◆ **Exercise objective**:
Return every line from the records below that has the word "whole".

◆ **Exercise data**:

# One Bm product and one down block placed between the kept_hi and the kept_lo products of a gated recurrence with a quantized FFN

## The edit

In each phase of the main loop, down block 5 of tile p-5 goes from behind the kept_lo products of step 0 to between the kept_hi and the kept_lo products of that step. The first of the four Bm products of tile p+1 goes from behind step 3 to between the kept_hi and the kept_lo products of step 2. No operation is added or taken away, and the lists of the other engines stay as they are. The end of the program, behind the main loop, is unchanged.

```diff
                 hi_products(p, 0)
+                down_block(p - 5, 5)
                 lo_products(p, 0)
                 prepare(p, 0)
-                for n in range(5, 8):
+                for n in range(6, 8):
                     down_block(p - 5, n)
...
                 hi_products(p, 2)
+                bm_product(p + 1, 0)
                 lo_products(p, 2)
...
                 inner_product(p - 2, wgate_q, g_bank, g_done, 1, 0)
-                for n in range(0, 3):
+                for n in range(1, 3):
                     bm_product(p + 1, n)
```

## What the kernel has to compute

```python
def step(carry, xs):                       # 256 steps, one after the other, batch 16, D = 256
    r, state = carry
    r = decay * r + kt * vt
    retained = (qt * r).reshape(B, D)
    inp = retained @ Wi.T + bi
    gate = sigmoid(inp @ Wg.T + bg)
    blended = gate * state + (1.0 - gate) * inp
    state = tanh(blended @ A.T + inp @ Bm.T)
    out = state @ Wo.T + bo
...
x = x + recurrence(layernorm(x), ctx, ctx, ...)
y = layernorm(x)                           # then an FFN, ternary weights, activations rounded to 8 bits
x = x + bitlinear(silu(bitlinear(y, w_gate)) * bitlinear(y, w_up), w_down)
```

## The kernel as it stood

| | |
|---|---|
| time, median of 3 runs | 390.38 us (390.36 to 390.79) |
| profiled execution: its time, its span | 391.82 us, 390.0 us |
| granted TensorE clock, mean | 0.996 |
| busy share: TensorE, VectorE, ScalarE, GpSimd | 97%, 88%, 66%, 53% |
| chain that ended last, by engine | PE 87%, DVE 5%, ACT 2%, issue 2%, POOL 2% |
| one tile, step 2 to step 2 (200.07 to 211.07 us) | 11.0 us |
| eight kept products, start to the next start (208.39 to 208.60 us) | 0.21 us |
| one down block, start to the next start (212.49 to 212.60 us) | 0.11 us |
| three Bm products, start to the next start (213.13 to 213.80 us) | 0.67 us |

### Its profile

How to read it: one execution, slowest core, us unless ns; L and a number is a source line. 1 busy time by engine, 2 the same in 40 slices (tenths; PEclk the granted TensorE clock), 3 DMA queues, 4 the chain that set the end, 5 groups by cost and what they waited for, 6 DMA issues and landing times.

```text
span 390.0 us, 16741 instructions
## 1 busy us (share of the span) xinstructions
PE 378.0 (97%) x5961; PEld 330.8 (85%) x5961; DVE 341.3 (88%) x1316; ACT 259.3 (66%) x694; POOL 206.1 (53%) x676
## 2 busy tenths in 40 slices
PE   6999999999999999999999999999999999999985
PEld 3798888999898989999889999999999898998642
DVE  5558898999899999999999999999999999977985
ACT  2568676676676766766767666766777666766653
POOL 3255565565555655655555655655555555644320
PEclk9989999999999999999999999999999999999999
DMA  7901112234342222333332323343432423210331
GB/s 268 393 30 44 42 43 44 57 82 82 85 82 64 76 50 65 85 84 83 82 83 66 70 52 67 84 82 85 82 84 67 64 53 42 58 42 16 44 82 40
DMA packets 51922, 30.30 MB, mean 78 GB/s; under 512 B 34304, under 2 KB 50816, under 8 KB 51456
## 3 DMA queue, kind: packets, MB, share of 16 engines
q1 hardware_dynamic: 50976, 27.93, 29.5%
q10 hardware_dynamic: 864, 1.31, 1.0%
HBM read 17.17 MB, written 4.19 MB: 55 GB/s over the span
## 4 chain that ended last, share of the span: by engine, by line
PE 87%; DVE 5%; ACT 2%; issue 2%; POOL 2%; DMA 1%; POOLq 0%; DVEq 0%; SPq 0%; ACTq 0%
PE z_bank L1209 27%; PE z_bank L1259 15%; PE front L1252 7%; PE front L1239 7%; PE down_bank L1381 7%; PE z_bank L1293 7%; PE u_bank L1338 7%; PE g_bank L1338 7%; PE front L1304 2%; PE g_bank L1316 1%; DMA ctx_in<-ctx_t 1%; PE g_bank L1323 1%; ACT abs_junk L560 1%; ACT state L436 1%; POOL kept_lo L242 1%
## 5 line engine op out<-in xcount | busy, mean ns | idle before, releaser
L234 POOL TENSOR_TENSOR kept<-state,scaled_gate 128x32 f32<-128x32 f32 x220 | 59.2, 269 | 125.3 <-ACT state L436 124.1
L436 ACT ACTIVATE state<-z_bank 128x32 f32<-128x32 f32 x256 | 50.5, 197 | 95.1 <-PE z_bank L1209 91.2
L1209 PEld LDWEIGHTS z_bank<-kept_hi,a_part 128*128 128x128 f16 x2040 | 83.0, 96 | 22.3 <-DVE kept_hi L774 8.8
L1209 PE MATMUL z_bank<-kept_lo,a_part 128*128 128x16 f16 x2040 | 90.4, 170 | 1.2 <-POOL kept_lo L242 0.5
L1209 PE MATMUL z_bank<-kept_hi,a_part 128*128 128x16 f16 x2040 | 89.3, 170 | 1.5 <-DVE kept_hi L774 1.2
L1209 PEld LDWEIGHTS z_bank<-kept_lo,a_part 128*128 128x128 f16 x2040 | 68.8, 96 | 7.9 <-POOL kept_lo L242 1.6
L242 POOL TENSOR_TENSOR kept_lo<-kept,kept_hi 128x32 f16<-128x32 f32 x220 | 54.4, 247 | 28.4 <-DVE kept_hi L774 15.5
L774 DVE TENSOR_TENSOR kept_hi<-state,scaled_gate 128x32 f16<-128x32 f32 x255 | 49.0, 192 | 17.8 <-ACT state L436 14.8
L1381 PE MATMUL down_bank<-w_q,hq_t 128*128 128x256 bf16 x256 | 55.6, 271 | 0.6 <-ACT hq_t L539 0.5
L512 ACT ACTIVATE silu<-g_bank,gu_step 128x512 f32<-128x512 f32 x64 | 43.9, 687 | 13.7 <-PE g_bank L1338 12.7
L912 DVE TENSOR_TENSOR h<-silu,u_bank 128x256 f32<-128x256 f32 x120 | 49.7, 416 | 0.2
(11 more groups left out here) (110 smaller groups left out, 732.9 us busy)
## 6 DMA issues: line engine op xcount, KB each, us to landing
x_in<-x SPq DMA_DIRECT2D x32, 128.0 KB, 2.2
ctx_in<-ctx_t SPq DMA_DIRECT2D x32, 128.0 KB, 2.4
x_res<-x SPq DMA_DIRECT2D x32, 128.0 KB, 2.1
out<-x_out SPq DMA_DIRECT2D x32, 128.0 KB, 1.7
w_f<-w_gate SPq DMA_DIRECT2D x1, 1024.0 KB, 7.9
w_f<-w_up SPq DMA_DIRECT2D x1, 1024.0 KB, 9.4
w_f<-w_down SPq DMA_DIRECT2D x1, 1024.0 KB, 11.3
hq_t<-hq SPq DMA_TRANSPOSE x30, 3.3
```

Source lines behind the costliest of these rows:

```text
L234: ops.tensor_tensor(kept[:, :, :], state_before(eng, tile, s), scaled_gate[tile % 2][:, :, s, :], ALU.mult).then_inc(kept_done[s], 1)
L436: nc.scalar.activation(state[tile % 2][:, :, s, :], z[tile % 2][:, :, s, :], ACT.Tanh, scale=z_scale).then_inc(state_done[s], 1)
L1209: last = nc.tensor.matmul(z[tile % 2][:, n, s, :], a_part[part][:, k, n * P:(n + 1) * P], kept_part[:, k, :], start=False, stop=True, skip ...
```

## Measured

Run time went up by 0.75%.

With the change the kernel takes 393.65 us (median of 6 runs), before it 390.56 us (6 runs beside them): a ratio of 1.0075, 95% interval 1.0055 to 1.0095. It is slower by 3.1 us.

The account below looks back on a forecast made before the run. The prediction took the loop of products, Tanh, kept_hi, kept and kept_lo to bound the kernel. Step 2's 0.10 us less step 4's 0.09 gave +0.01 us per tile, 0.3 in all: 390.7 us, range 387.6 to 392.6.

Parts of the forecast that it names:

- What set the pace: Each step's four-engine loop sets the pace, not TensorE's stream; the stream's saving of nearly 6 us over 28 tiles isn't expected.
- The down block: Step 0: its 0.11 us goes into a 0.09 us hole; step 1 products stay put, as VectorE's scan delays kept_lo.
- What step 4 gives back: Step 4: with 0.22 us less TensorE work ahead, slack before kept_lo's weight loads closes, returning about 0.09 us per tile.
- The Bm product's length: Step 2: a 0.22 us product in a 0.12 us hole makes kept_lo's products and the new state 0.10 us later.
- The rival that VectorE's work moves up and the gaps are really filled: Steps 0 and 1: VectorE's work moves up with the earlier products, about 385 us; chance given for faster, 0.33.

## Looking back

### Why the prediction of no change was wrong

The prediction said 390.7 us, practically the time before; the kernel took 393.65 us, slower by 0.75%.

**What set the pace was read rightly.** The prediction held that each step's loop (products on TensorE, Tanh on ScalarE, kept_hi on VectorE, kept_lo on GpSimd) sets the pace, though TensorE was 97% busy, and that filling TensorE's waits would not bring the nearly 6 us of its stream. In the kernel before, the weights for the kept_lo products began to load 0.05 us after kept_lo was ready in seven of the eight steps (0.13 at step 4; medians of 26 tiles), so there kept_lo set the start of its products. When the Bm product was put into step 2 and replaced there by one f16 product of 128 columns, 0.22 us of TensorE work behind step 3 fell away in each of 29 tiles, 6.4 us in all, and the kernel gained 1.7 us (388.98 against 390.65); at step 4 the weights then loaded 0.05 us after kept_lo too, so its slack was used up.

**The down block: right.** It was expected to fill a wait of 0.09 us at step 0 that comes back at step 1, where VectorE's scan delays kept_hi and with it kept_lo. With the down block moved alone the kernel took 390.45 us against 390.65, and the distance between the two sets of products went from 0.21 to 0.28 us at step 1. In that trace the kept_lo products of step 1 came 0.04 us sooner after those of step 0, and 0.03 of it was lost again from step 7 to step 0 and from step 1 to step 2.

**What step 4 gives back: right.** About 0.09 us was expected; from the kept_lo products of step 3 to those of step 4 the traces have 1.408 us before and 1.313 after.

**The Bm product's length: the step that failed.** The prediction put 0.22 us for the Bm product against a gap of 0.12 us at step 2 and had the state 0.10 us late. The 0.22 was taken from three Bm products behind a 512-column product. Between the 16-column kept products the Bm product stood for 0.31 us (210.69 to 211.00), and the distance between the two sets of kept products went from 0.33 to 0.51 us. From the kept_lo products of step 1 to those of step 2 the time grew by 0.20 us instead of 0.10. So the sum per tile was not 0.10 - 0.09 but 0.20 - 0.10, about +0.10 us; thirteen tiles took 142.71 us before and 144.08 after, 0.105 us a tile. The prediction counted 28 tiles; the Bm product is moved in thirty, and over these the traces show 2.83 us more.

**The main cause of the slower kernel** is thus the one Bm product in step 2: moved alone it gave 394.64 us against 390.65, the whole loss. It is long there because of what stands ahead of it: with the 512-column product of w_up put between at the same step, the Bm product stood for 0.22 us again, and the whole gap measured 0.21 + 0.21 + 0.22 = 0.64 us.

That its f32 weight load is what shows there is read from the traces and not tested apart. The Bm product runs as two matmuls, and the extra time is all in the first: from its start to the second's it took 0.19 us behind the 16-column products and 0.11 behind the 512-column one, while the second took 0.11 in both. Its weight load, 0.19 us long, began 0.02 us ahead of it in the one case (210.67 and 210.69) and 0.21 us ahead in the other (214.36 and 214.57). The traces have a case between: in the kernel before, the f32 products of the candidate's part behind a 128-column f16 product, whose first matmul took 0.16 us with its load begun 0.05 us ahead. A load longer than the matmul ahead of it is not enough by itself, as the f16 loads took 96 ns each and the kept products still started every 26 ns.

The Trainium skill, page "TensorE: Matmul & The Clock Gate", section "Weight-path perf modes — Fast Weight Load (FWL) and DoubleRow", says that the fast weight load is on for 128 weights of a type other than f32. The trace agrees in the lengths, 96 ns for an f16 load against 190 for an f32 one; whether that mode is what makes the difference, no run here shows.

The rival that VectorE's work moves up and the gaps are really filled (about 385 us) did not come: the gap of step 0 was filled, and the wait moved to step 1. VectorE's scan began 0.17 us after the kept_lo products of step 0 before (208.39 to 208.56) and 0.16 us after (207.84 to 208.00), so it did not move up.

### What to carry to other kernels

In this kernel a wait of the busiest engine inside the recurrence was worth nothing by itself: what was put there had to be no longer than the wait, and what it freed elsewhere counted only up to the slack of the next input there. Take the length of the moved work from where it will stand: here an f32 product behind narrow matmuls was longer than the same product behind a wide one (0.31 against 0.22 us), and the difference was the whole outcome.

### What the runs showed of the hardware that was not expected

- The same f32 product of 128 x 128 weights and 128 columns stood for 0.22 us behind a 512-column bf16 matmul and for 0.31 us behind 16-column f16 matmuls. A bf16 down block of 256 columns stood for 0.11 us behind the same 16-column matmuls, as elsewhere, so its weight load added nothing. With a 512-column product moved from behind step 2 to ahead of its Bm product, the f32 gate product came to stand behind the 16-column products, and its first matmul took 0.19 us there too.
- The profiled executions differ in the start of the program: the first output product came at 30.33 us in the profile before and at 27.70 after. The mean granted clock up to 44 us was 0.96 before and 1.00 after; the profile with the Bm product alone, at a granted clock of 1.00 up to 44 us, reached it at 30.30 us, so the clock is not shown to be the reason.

◆ **Finished task**:
**The main cause of the slower kernel** is thus the one Bm product in step 2: moved alone it gave 394.64 us against 390.65, the whole loss. It is long there because of what stands ahead of it: with the 512-column product of w_up put between at the same step, the Bm product stood for 0.22 us again, and the whole gap measured 0.21 + 0.21 + 0.22 = 0.64 us.
In this kernel a wait of the busiest engine inside the recurrence was worth nothing by itself: what was put there had to be no longer than the wait, and what it freed elsewhere counted only up to the slack of the next input there. Take the length of the moved work from where it will stand: here an f32 product behind narrow matmuls was longer than the same product behind a wide one (0.31 against 0.22 us), and the difference was the whole outcome.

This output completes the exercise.